Here's Ten More Party TIPS & TRICKS

  1. Monitor blood sugar

  2. Stay hydrated with water before and after a party

  3. To increase insulin sensitivity, plan to move your body the day of a party

  4. Eat something healthy before you leave, so you don't arrive hungry

  5. Fill plate with vegetables first

  6. Assess your choices before loading your plate: Choose a small portion of different foods

  7. Choose food mindfully and don’t fill plate with food that you won’t remember tomorrow

  8. Use a small plate

  9. Don’t hang around the food table

  10. Mingle and enjoy creating new holiday memories


What about alcohol? Things to consider if you decide to drink alcohol

  • Choose non-sugar drinks and avoid frozen mixed drinks

  • If you're a wine lover, consider the lower sugar options like dry reds or Pinot Grigio or Sauvignon Blanc are white wines with a bit less sugar.

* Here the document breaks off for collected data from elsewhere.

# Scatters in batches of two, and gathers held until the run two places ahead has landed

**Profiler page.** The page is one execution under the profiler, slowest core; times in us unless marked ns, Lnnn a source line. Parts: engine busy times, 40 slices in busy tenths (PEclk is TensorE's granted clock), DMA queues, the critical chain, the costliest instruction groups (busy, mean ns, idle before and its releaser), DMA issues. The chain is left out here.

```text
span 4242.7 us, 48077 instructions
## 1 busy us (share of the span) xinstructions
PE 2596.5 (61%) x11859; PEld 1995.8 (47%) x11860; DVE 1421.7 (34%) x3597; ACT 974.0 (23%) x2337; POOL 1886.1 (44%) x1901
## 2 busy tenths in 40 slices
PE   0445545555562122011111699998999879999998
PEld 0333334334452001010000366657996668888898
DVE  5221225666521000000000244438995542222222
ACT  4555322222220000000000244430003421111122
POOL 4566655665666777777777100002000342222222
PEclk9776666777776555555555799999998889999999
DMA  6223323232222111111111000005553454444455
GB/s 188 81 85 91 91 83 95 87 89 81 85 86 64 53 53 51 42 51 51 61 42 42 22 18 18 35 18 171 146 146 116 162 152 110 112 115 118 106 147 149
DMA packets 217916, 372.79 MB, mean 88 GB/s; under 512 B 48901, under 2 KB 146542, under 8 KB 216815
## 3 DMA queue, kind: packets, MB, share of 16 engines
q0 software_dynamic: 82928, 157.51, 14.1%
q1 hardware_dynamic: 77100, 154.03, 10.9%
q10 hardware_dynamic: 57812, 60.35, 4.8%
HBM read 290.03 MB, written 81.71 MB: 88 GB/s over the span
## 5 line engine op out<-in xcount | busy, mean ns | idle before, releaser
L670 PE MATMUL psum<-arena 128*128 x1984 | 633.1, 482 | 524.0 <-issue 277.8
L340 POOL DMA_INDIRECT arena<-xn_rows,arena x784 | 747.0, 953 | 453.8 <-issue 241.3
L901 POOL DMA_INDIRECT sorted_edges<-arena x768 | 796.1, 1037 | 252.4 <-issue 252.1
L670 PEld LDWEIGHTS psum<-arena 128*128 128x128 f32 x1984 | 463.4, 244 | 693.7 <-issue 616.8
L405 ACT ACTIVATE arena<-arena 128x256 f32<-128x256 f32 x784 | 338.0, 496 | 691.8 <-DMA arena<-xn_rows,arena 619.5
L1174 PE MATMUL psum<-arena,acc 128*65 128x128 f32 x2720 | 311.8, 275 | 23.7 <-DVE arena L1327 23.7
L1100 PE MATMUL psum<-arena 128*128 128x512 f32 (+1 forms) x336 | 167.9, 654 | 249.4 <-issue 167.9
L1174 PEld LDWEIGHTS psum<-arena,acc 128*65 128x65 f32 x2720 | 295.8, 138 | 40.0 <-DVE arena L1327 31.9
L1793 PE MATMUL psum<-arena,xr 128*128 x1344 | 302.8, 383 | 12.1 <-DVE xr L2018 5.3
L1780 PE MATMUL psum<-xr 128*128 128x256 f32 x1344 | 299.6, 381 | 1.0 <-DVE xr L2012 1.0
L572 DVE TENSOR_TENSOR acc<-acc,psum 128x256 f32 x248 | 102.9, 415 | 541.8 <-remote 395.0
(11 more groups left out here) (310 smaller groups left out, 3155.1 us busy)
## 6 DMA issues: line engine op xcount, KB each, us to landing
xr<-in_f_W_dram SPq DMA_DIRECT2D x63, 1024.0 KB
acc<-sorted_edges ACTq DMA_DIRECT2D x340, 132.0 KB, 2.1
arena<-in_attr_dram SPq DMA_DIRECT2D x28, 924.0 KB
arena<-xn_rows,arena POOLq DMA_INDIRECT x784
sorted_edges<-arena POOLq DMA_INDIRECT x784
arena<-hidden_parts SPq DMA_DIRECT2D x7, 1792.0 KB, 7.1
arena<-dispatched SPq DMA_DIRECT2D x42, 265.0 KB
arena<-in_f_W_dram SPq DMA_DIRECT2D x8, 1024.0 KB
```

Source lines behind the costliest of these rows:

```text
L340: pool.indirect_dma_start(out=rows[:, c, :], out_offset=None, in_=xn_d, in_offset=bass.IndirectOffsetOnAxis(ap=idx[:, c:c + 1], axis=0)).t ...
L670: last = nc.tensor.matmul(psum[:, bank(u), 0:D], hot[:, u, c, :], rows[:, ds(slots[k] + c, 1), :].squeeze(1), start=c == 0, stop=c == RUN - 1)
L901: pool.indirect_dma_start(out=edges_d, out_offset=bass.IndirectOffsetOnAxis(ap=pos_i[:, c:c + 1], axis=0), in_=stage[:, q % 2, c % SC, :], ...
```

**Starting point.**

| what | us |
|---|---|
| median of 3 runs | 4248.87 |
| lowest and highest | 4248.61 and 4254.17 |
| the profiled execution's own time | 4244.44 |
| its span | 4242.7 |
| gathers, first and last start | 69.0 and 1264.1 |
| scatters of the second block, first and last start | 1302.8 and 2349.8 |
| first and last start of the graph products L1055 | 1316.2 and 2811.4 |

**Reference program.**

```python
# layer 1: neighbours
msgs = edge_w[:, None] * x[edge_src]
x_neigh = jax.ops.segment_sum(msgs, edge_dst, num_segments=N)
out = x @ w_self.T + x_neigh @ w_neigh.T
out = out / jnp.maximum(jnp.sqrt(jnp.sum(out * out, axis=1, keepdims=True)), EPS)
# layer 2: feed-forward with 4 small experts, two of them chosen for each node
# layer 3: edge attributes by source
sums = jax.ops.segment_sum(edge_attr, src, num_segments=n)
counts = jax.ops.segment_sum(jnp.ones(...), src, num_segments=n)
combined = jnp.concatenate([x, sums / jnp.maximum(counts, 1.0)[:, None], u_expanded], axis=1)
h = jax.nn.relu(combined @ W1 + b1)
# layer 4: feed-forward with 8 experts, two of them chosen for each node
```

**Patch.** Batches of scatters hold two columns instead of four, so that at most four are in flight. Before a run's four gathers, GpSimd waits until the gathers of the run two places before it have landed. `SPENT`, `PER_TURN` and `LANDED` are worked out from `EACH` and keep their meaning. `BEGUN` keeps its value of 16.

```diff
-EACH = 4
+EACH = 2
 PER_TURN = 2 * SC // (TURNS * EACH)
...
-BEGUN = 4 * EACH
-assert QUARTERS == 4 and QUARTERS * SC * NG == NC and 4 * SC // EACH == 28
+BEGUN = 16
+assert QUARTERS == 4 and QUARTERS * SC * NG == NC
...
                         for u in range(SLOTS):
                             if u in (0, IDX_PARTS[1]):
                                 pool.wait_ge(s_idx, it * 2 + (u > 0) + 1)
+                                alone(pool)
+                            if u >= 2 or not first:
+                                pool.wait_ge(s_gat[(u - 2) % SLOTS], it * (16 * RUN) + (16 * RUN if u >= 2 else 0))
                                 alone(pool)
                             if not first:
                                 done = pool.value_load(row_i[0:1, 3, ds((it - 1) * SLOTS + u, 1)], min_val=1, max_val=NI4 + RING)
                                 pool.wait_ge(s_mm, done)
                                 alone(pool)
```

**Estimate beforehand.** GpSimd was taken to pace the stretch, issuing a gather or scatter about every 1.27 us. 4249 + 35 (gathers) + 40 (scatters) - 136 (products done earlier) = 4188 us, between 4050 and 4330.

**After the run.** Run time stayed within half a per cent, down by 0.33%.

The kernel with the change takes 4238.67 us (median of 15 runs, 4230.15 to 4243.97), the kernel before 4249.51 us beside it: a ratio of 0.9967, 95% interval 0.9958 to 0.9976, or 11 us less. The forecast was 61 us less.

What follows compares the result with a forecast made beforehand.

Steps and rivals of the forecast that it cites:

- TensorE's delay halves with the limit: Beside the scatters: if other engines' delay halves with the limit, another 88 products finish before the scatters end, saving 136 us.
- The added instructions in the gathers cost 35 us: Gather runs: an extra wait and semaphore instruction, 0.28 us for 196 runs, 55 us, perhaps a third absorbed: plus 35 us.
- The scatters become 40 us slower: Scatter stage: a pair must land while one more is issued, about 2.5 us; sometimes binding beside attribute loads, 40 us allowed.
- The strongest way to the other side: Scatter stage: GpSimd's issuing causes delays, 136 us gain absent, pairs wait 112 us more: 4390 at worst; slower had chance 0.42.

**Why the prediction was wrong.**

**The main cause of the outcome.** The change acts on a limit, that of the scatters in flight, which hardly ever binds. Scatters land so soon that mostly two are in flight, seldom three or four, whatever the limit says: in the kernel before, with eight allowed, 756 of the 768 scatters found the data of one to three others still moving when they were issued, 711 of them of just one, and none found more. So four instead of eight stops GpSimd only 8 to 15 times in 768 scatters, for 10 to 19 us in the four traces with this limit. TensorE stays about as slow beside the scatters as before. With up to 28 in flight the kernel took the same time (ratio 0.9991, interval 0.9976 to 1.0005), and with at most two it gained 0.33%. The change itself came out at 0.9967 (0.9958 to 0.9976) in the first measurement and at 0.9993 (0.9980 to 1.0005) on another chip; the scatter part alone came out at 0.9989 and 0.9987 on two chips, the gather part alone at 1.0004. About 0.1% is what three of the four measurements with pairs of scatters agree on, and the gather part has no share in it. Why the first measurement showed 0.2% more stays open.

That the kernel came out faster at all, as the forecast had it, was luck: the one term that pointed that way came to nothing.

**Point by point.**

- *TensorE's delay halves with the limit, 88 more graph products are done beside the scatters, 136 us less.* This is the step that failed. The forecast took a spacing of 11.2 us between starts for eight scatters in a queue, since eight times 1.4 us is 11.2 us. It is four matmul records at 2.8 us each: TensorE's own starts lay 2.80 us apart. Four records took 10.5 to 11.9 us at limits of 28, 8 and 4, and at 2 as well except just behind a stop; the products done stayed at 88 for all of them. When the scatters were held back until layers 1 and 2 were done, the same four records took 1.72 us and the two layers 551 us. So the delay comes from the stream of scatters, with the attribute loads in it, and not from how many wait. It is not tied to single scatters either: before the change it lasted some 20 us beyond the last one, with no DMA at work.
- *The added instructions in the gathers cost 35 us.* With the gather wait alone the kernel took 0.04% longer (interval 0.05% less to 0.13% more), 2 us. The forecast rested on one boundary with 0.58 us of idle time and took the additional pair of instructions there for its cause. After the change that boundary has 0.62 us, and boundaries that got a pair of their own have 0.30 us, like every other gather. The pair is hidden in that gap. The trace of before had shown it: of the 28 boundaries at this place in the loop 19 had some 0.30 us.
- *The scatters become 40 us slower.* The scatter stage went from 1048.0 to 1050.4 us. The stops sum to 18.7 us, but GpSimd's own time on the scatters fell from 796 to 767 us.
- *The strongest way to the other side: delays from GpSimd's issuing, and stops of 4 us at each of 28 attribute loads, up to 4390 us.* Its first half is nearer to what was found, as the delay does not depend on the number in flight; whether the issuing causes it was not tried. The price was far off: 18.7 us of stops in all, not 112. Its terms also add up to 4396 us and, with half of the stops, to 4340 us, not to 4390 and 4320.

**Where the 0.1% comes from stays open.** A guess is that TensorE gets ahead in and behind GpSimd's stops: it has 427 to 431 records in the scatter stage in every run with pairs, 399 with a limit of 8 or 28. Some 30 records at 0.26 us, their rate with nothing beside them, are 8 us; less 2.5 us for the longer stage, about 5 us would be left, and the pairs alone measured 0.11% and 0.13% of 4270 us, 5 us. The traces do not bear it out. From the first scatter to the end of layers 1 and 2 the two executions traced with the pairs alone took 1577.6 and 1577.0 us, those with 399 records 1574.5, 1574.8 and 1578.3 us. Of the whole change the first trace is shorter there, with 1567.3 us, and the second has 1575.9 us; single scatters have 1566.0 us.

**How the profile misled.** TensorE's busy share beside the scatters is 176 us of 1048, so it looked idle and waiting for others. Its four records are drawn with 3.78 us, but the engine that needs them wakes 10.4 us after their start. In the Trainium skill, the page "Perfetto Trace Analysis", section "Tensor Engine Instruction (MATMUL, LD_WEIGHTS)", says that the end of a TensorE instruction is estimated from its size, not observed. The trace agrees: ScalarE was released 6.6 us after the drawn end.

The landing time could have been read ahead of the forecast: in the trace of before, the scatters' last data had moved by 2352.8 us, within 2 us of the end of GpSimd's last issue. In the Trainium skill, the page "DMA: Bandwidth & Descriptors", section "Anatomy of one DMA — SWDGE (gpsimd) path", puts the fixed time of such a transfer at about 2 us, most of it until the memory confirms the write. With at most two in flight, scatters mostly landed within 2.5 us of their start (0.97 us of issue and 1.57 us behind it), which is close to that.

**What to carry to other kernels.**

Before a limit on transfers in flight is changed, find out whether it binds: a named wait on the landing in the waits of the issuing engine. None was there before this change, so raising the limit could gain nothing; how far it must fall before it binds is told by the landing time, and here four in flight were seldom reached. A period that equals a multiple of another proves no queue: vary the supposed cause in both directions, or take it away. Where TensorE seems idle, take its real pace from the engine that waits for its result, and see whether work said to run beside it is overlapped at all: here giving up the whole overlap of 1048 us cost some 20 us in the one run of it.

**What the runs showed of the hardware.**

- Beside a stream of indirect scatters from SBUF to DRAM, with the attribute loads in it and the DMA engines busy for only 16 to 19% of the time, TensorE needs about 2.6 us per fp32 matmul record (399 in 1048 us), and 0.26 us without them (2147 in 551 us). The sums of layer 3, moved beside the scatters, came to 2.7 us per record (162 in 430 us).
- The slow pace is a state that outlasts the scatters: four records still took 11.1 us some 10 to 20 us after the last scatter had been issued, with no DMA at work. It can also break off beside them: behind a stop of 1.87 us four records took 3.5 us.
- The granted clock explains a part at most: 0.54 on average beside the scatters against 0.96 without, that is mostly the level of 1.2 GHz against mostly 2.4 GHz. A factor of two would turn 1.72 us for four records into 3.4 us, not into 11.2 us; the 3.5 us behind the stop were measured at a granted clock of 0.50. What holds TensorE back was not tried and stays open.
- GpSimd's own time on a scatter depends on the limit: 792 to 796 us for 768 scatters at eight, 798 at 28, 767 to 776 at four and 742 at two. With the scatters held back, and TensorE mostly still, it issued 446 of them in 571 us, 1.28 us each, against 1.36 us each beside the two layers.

  • Club soda mixed with clear a liquor (vodka, tequila) with a squeeze of lime is an option

  • Avoid mixed drinks and sangrias with added sugar

  • Drink water! Stay hydrated before and after you decide to indulge



Having a plan will help you feel better after the holiday season

  • Maintaining your blood sugar

  • Avoid feeling ill after eating too much of the wrong foods and drinks

  • Avoid holiday weight gain

  • Stay on track with a regular sleep and exercise schedule


The holidays tend to revolve around the delicious food and drinks served. What is the true spirit and meaning around the holidays for you?


Ask yourself before the holiday season even begins "Am I putting too much focus on this and not enough around how important time with friends and family truly is"?


Remember to celebrate the holidays with healthy food, enjoying social connections and creating memories!